Celle de Jean-Jacques Salgon, place de l’Oie aux Vans, c’est tout autre chose. Il l’a achetée, en deux fois qui n’en sont qu’une, elle est à lui, et dans ce livre, il nous la fait visiter.
Ce n’est pas rien de faire visiter sa maison, son intérieur. Et ce voyage que Jean-Jacques Salgon nous invite à faire avec lui, cette visite dans laquelle aucune pièce n’est oubliée, ce choix des meubles, tableaux, photographies, affiches, objets etc. nous en apprend beaucoup sur notre propre rapport au temps, celui qui passe, celui qui nous fonde, nous malaxe, notre propre rapport à nous même, perdus, retrouvés, dans la (les) maison(s) qui nous habitent sans fin. Découpé en cinq niveaux, dont les caves, un préambule et un épilogue, ce beau récit donne à lire un secret, un secret qui même lu, à mon sens, en demeurera un et ce n’est pas le moindre des mérites de Jean-Jacques Salgon, auteur qui depuis 07 et autres récits chez le même éditeur en 1993, en passant par Tu ne connaîtras jamais les Mayas à L’Escampette en 2000 – qui m’a permis de le rencontrer –, Papa fume la pipe, Fernand (L’Escampette) ou Ma vie à Saint-Domingue (Verdier) – entre autres –, auteur donc qui fait partie de ma famille au même titre que Rimbaud et Tintin, que Perec et Sebald.

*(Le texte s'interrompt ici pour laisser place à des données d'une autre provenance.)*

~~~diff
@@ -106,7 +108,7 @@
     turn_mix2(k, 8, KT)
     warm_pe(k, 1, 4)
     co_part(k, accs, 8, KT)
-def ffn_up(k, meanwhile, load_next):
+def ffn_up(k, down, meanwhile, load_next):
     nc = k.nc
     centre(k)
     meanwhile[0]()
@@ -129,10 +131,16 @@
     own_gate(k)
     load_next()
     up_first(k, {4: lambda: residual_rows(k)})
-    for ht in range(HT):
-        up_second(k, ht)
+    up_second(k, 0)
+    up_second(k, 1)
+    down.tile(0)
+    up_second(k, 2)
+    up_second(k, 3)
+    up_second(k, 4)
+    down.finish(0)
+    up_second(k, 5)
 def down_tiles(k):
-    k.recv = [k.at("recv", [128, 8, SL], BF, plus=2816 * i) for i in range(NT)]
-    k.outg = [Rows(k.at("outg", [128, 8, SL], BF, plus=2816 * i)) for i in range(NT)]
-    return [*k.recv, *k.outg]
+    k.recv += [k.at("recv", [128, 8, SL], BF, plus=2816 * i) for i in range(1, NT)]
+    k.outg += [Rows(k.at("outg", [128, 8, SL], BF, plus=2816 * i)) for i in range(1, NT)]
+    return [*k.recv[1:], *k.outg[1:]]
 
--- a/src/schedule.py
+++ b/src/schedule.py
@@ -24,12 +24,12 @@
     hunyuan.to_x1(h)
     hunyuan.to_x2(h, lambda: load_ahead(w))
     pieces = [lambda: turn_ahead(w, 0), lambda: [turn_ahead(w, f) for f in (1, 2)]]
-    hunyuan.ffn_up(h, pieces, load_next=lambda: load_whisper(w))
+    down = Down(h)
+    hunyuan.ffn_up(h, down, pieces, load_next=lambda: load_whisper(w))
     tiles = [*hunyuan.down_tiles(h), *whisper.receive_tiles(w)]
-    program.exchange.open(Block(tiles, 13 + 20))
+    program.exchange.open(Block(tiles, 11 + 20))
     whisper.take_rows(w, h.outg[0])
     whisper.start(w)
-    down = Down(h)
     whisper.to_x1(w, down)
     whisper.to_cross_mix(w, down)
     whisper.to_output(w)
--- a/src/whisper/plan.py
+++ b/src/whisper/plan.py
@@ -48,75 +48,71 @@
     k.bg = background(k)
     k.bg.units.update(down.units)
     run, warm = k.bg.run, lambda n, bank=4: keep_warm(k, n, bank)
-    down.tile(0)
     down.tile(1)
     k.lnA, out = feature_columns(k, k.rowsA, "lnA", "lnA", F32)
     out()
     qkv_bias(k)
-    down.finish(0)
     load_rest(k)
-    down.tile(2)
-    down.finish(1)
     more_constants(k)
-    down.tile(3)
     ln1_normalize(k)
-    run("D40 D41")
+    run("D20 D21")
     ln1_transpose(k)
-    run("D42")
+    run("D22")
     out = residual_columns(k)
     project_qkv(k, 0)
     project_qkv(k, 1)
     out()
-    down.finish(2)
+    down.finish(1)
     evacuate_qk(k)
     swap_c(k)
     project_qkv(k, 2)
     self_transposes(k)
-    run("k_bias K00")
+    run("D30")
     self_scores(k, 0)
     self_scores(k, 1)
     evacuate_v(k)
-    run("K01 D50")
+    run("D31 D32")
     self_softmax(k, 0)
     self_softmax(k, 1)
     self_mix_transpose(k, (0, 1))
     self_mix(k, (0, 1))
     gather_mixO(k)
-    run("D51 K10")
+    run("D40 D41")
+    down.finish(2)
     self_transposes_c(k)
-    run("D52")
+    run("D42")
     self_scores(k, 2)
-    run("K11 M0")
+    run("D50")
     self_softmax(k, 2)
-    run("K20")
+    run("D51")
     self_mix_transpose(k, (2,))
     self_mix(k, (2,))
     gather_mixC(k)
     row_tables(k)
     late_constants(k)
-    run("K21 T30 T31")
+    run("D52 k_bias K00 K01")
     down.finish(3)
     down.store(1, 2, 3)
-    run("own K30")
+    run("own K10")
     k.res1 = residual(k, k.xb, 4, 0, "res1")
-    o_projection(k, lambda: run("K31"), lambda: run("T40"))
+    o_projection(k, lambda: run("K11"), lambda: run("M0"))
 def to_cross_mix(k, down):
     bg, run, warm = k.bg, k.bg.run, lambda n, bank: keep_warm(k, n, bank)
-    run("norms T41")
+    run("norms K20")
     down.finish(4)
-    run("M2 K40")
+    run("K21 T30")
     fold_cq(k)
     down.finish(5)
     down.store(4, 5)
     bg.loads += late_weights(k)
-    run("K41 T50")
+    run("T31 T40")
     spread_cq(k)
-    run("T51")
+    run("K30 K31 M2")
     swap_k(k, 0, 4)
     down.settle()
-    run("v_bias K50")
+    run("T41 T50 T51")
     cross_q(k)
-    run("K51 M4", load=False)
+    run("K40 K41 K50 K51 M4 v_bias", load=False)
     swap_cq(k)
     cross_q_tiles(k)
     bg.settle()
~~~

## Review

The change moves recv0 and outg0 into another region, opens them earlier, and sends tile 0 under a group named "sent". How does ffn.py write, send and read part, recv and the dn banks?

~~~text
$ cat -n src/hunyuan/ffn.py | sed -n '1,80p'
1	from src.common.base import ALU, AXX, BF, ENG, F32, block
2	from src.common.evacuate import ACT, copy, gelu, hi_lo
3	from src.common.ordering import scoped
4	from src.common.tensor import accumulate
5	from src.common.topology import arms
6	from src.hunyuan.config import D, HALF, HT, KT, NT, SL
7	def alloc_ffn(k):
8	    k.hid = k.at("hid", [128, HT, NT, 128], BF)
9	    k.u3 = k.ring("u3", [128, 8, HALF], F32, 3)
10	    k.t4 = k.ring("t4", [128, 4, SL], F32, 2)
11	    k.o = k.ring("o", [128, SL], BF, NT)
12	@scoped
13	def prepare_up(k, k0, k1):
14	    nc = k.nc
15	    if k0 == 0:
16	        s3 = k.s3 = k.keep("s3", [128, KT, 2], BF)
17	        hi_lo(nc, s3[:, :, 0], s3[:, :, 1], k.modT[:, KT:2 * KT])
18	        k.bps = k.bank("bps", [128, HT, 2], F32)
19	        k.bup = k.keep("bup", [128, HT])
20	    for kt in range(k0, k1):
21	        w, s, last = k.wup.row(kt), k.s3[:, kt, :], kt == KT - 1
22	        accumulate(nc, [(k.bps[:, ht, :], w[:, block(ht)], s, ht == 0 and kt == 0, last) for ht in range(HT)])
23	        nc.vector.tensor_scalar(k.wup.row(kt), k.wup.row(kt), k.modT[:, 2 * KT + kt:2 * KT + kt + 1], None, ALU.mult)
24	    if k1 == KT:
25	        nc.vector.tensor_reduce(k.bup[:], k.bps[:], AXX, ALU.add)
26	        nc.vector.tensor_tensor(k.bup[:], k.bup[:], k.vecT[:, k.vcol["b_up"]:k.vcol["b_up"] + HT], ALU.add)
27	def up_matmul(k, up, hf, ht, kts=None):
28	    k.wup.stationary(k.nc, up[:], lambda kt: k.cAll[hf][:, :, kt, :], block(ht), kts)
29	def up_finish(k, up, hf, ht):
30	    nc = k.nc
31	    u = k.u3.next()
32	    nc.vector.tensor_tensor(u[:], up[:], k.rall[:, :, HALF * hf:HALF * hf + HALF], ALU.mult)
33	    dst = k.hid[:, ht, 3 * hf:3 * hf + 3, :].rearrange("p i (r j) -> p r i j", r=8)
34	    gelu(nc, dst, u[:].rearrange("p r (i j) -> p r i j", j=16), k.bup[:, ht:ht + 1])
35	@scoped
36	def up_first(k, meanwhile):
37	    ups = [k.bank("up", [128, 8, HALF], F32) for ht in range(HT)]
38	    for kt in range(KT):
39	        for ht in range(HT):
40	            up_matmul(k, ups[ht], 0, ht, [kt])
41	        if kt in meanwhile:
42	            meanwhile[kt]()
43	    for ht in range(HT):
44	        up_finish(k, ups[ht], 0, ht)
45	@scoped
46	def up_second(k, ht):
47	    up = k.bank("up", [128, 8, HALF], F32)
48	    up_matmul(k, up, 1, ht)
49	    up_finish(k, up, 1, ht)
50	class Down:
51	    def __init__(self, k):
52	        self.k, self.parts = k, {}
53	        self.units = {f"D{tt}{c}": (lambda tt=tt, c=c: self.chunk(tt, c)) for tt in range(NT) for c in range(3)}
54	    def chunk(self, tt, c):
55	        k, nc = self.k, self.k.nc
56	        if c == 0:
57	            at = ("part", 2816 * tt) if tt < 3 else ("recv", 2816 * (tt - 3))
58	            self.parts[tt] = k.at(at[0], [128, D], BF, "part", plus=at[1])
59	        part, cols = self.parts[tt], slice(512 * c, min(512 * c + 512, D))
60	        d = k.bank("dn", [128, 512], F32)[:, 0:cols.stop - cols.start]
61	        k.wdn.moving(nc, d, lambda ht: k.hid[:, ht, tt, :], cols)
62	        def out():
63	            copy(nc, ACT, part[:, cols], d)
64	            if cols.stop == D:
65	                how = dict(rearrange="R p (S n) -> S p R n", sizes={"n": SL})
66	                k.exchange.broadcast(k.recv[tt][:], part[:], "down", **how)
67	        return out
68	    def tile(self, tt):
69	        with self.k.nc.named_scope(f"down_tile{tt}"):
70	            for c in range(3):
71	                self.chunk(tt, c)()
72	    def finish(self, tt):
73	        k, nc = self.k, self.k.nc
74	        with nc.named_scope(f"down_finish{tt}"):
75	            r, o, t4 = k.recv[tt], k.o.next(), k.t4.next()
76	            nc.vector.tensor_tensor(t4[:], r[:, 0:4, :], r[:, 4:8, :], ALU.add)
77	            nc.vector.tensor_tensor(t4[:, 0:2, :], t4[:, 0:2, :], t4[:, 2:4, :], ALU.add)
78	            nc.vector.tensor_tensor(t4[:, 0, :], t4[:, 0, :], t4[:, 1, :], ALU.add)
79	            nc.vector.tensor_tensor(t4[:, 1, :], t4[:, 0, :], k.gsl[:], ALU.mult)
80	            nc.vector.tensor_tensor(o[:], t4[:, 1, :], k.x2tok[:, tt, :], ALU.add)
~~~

Chaque pièce, chaque chose, est l’objet d’une remémoration, d’un souvenir qu’il soit attaché ou non à la maison et Jean-Jacques Salgon a l’art de faire glisser la mémoire et la phrase dans des intériorisations, des rencontres, des associations, entre histoire et Histoire, famille et amis, jeunesse et âge mûr sans que jamais vieillir soit ressenti comme une calamité, sans que l’on s’y perde, sans que l’on ait le sentiment de voir quelque chose qui ne nous regarde pas.
Depuis quarante et un ans propriétaire, le jeune homme qui eut 20 ans en 1968 ne nous décrit pas ses rides, ni ses misères, mais ses émerveillements, ses découvertes, ses fantômes aussi, ses voyages, ses histoires d’écriture et de lecture, ses heureux mélanges dont il a le secret comme il fait la cuisine pour les amis avant une belle soirée sur la terrasse tropézienne du quatrième niveau dans le prolonge ment de la chambre de Tartarin.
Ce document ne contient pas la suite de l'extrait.